DATA PROVIDED Start Marker
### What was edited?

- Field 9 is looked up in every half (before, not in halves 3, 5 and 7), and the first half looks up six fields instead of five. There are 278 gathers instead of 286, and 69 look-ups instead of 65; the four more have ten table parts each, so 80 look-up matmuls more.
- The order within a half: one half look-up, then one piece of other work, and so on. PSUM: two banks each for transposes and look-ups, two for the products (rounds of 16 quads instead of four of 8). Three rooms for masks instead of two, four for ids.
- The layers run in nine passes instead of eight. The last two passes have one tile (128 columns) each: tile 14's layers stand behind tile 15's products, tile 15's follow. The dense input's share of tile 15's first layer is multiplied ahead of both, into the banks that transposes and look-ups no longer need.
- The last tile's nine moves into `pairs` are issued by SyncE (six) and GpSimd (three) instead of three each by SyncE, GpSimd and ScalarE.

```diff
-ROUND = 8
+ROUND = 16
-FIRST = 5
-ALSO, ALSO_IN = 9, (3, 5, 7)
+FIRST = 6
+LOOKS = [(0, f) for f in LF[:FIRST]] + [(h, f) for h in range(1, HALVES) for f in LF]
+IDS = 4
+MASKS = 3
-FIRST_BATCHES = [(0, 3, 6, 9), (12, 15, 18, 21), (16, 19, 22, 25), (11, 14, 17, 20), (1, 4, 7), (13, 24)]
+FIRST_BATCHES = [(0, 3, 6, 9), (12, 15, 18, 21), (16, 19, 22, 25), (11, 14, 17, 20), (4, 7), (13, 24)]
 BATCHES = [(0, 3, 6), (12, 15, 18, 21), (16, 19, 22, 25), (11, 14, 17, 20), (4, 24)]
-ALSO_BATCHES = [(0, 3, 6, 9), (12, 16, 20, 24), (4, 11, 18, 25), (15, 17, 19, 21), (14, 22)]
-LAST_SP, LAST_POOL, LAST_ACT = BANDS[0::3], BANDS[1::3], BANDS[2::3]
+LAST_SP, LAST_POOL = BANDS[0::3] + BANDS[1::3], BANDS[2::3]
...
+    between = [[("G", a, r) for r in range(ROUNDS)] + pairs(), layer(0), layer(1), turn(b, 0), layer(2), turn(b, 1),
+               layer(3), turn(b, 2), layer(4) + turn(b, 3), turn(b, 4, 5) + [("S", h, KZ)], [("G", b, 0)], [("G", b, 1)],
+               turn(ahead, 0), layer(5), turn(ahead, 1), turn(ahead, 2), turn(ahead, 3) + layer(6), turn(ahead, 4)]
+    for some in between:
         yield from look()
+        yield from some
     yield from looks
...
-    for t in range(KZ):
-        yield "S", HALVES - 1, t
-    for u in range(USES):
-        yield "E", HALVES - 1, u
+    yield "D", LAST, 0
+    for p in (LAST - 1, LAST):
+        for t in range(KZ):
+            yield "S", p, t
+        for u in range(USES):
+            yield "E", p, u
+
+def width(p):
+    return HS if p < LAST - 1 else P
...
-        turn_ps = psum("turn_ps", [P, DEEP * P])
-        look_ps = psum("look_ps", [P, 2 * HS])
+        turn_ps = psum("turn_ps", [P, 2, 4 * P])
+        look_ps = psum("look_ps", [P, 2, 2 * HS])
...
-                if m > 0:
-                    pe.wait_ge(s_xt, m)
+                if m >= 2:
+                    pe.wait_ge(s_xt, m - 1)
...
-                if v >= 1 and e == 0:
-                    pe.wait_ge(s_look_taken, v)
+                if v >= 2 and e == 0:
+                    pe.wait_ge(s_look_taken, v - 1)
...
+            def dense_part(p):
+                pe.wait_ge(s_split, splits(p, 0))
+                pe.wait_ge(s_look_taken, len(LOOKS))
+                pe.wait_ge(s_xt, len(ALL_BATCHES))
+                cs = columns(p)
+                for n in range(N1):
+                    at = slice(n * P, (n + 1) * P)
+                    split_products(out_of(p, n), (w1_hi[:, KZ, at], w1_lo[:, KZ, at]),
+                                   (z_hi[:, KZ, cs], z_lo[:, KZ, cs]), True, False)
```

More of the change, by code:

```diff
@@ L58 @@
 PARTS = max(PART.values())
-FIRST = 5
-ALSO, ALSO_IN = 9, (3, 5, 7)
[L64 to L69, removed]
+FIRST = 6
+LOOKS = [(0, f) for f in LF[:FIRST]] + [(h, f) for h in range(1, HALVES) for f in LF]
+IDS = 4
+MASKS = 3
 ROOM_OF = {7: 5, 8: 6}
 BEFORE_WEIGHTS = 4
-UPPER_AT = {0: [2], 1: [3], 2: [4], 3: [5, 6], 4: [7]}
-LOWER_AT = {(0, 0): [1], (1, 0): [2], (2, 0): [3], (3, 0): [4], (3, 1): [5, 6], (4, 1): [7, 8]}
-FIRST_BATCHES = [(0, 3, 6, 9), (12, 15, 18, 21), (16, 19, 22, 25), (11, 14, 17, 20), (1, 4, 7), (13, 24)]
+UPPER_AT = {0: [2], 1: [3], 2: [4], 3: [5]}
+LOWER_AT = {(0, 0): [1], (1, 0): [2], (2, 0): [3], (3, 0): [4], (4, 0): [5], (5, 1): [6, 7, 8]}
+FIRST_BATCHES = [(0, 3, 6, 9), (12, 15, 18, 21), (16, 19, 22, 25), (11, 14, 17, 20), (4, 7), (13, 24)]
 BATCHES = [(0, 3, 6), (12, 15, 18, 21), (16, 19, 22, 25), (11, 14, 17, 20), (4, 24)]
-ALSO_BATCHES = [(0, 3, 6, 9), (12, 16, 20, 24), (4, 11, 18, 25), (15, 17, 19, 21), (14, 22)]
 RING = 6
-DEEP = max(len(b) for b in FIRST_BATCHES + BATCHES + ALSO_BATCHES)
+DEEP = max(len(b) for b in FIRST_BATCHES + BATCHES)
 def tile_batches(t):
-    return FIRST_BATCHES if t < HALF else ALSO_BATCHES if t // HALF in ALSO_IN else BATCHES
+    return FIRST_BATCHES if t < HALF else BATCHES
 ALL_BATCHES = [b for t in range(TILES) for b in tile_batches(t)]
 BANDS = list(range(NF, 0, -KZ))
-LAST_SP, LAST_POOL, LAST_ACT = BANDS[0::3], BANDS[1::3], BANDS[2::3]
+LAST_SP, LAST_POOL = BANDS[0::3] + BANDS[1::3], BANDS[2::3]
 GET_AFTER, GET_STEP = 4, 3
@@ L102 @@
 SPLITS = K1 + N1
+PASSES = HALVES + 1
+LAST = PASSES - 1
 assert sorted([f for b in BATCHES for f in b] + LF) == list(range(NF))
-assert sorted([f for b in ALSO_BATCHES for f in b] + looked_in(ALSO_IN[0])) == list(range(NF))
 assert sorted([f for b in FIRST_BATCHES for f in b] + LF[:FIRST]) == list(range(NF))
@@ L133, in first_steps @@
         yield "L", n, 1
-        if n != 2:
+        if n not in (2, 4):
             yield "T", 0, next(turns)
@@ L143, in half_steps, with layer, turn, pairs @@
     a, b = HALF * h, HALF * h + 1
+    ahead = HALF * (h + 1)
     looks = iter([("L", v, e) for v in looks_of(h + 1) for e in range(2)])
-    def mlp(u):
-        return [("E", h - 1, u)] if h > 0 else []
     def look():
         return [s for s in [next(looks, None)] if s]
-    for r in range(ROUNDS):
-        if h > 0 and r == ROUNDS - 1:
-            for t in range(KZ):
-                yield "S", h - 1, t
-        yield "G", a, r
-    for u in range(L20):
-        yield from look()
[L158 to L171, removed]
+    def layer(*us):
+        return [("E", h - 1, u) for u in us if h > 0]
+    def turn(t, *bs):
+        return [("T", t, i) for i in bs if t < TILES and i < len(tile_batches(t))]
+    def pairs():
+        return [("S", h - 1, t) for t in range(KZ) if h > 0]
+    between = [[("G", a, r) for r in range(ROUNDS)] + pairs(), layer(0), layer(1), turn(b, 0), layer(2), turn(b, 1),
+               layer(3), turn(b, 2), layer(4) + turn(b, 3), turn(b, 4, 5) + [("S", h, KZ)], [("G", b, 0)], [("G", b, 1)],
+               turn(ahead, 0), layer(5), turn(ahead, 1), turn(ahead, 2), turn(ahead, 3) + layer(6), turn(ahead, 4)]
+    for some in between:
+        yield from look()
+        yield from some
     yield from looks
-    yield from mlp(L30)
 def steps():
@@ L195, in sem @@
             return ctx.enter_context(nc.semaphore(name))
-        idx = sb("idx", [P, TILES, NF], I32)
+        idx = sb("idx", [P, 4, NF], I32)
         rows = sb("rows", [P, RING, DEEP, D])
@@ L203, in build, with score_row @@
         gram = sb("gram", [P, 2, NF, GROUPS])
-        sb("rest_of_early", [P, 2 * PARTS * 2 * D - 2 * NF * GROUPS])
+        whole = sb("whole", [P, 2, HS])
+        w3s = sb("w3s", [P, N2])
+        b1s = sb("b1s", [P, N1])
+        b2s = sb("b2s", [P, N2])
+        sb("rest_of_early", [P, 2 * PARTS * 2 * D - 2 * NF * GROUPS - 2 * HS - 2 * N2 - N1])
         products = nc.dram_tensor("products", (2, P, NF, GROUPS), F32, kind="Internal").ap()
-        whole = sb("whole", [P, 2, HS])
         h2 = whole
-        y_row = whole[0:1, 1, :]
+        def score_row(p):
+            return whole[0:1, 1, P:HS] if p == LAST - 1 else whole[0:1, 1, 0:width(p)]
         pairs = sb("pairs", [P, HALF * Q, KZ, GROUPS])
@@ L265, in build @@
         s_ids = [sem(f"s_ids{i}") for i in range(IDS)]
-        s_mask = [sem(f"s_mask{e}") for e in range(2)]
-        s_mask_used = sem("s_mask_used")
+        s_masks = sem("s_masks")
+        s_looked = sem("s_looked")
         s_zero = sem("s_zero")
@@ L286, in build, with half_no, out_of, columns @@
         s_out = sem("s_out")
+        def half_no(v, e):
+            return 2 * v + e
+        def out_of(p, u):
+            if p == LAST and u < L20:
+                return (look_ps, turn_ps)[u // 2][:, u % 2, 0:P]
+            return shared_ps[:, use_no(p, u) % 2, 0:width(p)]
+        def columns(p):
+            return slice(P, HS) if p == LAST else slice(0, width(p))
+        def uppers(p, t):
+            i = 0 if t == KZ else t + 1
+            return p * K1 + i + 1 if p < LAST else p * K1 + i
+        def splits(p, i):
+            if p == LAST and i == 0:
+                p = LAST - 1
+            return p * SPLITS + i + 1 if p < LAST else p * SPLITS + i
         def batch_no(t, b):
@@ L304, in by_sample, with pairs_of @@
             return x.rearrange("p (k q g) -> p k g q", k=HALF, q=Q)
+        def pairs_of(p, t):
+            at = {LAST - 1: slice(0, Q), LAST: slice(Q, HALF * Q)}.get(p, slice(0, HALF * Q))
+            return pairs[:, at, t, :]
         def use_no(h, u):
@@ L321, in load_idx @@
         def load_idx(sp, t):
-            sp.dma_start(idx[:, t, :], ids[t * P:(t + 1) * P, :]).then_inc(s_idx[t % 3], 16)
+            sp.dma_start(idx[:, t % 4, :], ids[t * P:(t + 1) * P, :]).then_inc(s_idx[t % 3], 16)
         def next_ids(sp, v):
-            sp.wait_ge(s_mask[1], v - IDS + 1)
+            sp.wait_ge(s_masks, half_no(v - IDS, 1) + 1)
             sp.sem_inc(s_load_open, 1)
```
DATA PROVIDED End Marker
◆ EXERCISE DIRECTIONS
Lines from the top of the data above through the line containing "- The order" must be repeated exactly. All other lines stay out.

◆ RESULT OF THIS EXERCISE
### What was edited?

- Field 9 is looked up in every half (before, not in halves 3, 5 and 7), and the first half looks up six fields instead of five. There are 278 gathers instead of 286, and 69 look-ups instead of 65; the four more have ten table parts each, so 80 look-up matmuls more.
- The order within a half: one half look-up, then one piece of other work, and so on. PSUM: two banks each for transposes and look-ups, two for the products (rounds of 16 quads instead of four of 8). Three rooms for masks instead of two, four for ids.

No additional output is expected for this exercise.